Hi, I have a dataset with a time column and I want to effectively use the pandas bfill() method to backfill null dates with the most recent non-null value after them. I don’t think I can easily use a sorted window function with the last() expression since you may have multiple nulls in between 2 values. Has anyone done this before? do you know how to do it?
Yes, this is achievable entirely in Pipeline Builder.
You noted that your dataset contains a “time” column. I’m going to assume that there is only one date per row in this “time” column (i.e., the time column does not contain arrays of dates).
Start by using a Window transform to generate a new column containing an array of all the non-null dates within whatever partitions your solution requires (you’d filter the rows to non-null dates and then use the Collect Distinct Array expression on the “time” column to generate this output, most likely).

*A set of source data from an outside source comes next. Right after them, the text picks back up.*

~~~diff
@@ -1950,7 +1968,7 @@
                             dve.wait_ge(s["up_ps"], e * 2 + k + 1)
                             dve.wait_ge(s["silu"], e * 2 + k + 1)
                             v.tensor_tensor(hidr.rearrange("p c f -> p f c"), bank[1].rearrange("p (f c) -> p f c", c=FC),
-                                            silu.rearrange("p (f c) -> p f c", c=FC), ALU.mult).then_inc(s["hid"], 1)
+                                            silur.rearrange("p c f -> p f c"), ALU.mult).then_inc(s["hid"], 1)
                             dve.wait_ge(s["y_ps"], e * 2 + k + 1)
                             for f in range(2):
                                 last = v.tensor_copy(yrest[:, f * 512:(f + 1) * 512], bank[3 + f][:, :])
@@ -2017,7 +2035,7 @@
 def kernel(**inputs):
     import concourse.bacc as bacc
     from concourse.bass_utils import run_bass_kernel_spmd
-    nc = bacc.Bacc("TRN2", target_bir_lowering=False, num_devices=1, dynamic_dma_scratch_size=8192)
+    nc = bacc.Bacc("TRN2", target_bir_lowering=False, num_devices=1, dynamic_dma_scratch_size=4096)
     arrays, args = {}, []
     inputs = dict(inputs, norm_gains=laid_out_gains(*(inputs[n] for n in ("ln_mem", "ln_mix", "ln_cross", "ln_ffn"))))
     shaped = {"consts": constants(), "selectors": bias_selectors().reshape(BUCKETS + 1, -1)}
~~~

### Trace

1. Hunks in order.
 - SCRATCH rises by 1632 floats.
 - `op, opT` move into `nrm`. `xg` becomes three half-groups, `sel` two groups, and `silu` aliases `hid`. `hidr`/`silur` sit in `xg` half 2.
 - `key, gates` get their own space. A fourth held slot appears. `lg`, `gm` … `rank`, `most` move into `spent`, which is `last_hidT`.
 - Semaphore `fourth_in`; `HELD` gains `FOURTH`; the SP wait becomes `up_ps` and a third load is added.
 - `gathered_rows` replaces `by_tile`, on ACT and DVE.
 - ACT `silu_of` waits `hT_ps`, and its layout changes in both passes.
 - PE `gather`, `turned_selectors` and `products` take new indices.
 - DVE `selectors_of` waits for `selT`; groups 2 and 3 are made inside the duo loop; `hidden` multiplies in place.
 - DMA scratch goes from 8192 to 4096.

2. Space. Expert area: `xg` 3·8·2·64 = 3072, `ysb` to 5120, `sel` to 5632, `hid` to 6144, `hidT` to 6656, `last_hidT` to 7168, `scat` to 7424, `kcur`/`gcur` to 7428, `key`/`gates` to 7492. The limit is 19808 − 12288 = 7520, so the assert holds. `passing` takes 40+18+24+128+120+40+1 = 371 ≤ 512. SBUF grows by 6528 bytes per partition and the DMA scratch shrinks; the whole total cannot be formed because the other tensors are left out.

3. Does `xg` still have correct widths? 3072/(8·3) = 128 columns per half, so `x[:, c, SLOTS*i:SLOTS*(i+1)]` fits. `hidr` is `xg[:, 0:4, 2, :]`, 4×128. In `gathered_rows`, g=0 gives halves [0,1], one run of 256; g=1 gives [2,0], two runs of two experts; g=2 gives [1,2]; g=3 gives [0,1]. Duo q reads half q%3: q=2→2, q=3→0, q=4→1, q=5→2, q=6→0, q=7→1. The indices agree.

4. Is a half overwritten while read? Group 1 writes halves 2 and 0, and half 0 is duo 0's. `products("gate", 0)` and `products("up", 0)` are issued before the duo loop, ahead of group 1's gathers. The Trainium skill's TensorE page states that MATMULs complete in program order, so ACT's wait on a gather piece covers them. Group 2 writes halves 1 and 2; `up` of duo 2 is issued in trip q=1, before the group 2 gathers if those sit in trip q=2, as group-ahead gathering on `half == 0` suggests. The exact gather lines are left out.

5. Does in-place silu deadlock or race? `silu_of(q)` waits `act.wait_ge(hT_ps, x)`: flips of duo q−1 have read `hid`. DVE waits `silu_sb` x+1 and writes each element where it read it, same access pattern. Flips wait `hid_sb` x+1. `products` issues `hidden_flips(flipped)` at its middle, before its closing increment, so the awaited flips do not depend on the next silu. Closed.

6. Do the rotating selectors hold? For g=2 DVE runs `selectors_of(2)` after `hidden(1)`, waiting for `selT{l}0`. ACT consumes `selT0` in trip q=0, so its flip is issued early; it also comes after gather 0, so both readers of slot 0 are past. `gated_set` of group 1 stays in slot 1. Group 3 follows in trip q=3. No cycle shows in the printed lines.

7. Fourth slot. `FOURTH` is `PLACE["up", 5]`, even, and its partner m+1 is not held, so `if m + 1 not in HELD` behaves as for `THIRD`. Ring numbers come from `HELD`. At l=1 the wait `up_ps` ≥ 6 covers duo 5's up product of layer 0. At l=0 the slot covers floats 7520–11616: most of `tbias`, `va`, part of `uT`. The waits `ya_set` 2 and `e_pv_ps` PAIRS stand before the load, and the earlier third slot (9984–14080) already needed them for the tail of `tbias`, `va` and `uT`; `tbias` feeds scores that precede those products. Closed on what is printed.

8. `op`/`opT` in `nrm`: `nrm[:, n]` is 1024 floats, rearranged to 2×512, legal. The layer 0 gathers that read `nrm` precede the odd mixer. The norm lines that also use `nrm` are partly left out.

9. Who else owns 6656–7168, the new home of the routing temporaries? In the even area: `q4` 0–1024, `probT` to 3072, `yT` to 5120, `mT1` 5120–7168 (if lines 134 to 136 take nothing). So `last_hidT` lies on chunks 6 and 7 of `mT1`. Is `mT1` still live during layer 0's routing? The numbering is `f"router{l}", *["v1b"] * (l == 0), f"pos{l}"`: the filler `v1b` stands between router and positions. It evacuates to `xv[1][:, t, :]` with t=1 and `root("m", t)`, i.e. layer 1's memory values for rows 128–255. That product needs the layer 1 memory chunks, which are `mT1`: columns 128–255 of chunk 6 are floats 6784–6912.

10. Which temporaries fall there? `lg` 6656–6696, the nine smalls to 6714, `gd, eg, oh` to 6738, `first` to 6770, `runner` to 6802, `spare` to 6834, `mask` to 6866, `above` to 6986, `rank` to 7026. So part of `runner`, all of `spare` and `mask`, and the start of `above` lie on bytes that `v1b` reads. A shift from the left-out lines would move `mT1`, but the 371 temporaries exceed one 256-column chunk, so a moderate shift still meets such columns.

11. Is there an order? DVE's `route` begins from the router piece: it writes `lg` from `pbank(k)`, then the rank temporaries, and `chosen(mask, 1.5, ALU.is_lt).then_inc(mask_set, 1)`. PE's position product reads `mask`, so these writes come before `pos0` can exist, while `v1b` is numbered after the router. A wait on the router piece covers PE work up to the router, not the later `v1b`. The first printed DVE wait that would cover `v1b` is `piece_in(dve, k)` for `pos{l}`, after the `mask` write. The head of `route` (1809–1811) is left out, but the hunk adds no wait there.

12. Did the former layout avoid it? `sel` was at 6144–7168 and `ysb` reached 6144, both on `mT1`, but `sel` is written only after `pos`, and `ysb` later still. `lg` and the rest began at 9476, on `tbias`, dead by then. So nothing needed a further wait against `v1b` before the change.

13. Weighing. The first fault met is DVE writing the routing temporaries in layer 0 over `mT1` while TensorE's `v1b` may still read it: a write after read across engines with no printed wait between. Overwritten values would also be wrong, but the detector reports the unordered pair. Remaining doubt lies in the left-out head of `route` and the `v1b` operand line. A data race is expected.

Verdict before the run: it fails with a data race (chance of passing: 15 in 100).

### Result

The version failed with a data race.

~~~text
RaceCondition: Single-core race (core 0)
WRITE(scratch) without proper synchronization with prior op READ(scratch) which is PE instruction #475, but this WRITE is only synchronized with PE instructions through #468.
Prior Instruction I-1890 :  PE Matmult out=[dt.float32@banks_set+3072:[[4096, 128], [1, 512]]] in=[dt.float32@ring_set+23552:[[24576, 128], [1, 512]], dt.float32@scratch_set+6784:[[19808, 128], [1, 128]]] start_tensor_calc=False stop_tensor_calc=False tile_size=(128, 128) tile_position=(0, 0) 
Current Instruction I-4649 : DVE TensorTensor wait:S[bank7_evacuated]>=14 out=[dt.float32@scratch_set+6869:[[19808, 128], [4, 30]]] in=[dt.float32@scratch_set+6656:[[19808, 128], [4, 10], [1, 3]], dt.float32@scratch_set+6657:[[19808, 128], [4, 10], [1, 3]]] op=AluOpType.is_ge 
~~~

Now each row of your dataset will contain a single date in the “time” column and an array of non-null dates in the newly generated column.
Next, use the Filter Array Elements transform to keep only the non-null dates that are greater than the date from the “time” column. Do this by selecting the non-null date array in the “Array” field, choosing “Greater Than” as the “Expression to Filter”, choosing the green “element” button for the “Left” field, and choosing “time” (or whatever the name of your single date column is) as the “Right” field.

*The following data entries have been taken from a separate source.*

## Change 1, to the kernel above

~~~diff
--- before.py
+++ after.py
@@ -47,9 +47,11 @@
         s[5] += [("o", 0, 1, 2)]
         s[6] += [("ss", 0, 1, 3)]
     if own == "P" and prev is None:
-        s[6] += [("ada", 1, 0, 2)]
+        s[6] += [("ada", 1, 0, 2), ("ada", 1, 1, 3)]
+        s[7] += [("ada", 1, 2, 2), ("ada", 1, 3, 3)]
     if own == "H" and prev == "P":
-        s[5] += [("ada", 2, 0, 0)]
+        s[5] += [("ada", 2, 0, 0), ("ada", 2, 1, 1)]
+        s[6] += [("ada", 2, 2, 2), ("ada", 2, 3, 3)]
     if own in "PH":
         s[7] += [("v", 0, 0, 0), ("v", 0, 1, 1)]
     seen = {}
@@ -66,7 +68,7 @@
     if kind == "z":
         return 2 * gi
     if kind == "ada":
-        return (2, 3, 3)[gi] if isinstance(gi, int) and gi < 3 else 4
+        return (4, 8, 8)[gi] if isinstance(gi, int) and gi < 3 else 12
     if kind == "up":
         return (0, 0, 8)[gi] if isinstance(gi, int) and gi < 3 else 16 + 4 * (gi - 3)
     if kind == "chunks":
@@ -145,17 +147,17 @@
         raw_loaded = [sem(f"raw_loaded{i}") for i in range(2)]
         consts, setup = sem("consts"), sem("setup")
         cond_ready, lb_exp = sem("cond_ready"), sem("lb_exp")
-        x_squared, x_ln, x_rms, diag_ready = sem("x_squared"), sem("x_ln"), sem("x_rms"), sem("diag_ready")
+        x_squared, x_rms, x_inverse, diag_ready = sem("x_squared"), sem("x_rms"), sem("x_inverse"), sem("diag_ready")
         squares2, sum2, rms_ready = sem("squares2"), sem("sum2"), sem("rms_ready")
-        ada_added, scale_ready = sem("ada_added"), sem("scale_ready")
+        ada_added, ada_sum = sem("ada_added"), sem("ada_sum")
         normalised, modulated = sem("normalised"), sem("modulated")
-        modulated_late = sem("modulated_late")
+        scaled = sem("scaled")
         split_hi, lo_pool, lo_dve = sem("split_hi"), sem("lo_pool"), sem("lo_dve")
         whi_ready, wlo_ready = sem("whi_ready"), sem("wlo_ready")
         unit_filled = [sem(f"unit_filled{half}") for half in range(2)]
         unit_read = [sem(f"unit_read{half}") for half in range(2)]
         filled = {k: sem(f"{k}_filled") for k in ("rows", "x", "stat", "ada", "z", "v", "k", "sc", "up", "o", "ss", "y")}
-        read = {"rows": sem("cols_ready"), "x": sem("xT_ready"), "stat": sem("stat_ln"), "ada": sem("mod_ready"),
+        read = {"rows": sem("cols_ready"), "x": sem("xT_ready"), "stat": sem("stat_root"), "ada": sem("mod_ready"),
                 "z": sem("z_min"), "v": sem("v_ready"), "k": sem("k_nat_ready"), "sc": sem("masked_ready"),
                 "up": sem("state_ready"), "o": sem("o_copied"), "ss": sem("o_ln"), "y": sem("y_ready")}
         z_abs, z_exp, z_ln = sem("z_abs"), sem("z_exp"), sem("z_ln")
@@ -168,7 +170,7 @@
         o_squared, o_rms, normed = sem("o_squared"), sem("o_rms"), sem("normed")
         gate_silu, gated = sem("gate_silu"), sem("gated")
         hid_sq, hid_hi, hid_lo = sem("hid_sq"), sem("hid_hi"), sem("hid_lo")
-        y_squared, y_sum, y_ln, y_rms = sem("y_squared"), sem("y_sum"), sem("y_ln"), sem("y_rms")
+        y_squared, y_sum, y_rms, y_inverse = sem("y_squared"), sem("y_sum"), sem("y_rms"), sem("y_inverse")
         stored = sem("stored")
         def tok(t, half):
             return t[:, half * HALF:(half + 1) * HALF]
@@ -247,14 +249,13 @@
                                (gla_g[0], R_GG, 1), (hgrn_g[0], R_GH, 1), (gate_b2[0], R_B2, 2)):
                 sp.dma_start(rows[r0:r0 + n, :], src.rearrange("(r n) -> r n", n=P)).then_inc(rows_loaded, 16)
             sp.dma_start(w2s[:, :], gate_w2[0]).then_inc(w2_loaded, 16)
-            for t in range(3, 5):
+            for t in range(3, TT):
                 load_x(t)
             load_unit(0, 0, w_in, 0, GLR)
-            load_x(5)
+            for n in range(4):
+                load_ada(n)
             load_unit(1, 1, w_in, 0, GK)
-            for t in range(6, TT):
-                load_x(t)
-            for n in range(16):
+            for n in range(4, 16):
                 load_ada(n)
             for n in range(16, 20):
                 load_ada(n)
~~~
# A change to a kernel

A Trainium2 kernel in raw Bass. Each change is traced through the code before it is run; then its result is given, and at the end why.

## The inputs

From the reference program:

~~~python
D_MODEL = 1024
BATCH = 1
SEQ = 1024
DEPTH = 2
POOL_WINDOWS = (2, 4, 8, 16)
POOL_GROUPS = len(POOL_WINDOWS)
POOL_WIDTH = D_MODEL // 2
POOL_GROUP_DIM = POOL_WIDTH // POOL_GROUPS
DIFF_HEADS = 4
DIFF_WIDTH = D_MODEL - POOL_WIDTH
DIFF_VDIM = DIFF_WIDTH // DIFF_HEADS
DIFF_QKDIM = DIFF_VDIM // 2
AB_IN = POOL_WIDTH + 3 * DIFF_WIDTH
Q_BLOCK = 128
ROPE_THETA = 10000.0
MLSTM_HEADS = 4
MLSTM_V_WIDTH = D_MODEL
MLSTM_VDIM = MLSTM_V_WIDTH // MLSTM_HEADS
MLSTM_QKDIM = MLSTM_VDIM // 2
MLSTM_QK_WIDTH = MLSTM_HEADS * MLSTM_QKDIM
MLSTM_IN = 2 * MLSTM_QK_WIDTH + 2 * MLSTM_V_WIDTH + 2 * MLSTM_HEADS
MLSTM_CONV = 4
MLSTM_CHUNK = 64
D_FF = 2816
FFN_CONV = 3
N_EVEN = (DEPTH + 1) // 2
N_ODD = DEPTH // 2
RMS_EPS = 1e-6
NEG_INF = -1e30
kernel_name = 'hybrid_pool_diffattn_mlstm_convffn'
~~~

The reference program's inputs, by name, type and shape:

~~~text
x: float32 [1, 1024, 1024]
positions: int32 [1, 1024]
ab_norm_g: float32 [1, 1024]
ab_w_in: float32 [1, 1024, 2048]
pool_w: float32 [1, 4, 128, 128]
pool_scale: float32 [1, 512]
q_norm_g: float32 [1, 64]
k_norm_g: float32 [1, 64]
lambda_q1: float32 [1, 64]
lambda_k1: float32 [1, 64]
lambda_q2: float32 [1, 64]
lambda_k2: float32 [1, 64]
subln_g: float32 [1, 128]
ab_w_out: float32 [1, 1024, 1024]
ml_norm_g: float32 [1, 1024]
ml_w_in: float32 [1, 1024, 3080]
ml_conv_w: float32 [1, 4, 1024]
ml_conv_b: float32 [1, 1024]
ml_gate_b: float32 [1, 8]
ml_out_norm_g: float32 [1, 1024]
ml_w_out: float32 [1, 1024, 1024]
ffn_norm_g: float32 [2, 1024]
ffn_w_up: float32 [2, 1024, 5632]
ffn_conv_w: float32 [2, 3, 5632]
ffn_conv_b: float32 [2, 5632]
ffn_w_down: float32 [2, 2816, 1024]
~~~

This will leave you with an unsorted array of all the non-null dates that come after the date from the “time” column. Use an ascending Array Sort transform to order these non-null dates, and then use the Array Element transform to take the first element from the array. This element will be the first non-null date that comes after the date from your “time” column. Let’s call this the “replacement_date.”
You didn’t mention this in your question, but you’ll probably want to use one more transform to coalesce (first non-null value) the original “time” column and your newly generated “replacement_date” column, so that if the original “time” column did contain a non-null value, you’re not overwriting it. Set “time” as the first value in the coalesce and “replacement_date” as the second value in the coalesce. The resulting output will be equal to “time” if “time” is not null, and “replacement_date” if “time” is null.
This should get you to the desired solution.